Alas, we are constantly reminded that the systems we work in are messier than we’d like. This messiness often comes to light in the wake of an incident, when we dig in to understand what happened. Invariably, we find that the people are a particularly messy part of the overall system, that the actions that they take contribute to incidents. In the wake of the incident, we identify follow-up work that we hope will bring more order, less mess, into our world. What we miss, though, is the role that the messy nature of our systems play in keeping things working.
When I use the term system here, I mean it in the broader sense of a socio-technical system that includes both the technological elements (software, hardware) and the humans involved, the operators in particular.
Yes, there are neat, well-designed structures in place that help keep our system healthy: elements that include automated integration tests, canary deployments, and staffed on-call rotations. But complementing those structures are informal layers of defense provided by the people in our system. These are the teammates who are not on-call but jump in to help, or folks who just happen to lurk in Slack channels and provide key context at the right moment, to either help diagnose an incident or prevent one from happening in the first place.
This informal, messy system of defense is like a dynamic, overlapping patchwork. And sometimes this system fails: for example, a person who would normally chime in with relevant information happens to be out of the office that day. Or, someone takes an action which, under typical circumstances, would be beneficial, but under the specific circumstances of the incident, actually made things worse.
We would never set out to design a socio-technical system the way our systems actually are. Yet, these organic, messy systems actually work better than the neat, orderly systems that engineers dream of, because of how the messy system leverages human expertise.
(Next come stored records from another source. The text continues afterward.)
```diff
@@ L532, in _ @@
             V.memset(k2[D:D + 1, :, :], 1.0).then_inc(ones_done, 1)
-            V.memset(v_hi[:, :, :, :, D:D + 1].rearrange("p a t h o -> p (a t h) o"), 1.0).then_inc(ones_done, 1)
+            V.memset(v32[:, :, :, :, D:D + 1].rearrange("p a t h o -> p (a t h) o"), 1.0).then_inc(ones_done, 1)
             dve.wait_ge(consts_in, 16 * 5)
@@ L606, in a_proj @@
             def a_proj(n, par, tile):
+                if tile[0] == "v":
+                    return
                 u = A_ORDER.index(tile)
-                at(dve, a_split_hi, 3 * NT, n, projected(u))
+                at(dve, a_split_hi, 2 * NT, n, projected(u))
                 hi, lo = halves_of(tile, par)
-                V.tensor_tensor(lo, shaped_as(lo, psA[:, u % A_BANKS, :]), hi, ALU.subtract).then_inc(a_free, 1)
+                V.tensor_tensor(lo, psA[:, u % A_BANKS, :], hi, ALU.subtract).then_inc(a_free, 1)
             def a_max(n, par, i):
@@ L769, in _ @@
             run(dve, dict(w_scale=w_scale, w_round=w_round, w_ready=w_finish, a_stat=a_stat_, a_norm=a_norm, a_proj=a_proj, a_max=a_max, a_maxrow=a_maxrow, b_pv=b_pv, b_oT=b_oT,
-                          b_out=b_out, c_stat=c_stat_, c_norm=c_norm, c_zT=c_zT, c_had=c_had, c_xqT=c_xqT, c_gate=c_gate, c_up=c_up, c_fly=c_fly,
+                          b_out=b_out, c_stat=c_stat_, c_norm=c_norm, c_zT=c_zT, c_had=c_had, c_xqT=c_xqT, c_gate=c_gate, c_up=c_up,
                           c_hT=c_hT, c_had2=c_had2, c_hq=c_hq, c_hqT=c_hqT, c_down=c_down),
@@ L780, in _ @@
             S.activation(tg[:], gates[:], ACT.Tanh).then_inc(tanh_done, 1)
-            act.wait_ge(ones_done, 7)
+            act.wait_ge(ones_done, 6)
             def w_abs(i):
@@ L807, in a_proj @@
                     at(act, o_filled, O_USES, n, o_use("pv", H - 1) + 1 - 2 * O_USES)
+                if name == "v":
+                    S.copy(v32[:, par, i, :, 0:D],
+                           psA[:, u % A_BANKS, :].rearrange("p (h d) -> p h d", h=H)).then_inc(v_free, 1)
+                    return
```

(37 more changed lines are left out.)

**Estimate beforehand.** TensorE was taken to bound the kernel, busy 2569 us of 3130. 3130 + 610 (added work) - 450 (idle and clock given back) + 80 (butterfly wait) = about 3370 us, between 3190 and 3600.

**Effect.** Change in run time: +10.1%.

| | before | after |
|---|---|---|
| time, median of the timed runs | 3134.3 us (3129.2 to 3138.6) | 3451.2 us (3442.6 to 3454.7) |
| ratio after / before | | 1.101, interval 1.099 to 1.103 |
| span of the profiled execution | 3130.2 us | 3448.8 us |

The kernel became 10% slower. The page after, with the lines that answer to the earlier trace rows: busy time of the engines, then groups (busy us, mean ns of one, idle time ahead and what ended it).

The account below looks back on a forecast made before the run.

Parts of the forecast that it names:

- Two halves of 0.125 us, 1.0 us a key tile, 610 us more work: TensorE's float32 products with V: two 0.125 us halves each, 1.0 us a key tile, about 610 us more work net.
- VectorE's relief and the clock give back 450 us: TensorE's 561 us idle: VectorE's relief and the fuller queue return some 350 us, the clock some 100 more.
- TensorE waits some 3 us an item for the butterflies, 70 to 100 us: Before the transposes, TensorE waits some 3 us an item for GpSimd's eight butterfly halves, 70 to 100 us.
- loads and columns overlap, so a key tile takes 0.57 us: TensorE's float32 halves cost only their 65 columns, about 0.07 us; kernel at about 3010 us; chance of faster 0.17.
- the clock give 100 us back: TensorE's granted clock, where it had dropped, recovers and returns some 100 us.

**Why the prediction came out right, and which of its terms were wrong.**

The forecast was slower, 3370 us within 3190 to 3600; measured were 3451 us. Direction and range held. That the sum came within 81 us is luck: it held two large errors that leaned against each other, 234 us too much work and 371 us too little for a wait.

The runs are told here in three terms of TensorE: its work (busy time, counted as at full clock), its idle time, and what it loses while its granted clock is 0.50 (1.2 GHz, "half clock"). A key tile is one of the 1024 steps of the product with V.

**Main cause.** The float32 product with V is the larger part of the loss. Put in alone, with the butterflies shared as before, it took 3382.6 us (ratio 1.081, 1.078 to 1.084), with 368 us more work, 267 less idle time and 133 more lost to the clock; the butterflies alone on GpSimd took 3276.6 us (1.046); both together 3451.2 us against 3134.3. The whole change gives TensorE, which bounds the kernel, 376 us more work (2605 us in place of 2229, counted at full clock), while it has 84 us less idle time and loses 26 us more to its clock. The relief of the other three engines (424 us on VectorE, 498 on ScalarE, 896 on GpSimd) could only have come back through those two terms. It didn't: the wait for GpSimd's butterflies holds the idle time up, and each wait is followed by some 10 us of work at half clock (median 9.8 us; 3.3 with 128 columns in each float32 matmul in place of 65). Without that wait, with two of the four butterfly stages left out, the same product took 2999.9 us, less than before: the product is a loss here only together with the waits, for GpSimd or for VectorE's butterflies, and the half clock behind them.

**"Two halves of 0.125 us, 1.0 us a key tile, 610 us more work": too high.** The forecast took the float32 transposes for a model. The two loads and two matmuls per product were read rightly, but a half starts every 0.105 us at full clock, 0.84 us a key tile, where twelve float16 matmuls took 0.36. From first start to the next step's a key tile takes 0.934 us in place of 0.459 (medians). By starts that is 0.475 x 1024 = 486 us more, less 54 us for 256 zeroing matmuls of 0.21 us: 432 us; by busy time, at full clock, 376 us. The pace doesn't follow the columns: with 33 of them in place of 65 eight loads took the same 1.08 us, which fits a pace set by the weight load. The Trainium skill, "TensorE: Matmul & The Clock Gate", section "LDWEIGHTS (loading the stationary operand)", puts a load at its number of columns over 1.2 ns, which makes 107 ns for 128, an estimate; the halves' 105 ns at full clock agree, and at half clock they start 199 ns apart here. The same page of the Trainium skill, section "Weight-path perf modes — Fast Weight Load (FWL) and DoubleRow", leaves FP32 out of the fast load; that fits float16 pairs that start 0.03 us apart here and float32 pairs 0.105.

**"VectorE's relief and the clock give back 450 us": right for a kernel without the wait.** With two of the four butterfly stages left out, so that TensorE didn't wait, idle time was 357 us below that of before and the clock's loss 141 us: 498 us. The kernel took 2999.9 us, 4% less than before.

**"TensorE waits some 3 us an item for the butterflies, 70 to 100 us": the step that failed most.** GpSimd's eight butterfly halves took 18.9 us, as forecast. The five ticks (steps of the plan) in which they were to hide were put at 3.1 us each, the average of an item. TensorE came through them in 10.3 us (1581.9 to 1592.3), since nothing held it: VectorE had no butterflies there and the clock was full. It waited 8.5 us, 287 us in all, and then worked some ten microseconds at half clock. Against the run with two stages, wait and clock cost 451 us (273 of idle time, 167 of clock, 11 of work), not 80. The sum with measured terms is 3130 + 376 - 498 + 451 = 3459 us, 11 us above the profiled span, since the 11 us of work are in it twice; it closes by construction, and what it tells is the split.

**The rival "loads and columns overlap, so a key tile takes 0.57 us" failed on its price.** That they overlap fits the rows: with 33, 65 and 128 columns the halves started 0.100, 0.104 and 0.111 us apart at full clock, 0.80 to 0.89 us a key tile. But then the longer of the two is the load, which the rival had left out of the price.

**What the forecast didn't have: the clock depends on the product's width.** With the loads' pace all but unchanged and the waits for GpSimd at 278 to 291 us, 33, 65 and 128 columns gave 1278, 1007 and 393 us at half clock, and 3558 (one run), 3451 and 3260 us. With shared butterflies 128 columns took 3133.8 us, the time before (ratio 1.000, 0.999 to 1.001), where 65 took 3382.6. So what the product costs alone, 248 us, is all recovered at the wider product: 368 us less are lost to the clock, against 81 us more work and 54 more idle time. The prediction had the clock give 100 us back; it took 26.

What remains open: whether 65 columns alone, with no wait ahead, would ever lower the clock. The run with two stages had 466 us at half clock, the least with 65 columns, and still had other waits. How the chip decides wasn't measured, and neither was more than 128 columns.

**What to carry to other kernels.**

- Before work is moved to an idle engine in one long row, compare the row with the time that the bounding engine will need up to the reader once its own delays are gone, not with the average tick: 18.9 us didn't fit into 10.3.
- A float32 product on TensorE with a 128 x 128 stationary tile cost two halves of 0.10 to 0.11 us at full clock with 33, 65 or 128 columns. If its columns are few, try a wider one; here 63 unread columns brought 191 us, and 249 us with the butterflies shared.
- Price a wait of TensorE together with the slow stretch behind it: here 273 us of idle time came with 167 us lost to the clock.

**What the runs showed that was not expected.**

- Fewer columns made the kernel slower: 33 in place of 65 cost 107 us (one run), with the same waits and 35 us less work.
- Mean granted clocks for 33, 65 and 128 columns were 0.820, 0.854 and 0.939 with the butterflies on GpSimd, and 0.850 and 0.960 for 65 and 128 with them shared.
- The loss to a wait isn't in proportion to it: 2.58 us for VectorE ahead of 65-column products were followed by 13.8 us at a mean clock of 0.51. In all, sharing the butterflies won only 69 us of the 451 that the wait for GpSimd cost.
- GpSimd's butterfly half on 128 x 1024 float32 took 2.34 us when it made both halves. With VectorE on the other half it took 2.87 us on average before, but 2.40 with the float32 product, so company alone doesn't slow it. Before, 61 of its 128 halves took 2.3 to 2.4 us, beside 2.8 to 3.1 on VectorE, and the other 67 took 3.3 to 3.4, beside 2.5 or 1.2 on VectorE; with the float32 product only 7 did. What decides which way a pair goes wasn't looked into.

It’s tempting to bemoan messiness, and to always try to reduce it. And, yes, messiness can be an indicator of problems in the system: for example, people using workarounds instead of how the system was intended to be used are an example of a kind of messiness that points to a shortcoming in our system.
But the human messiness we see under the ugly light of failure is the messiness that actually helps keep the system up and running when that light isn’t shining. If we want to get better at keeping our systems up and running, we need to understand what the mess looks like when things are actually working. We need to learn to embrace the mess. Because there’s beauty in that mess, the beauty of a system that keeps on running day after day.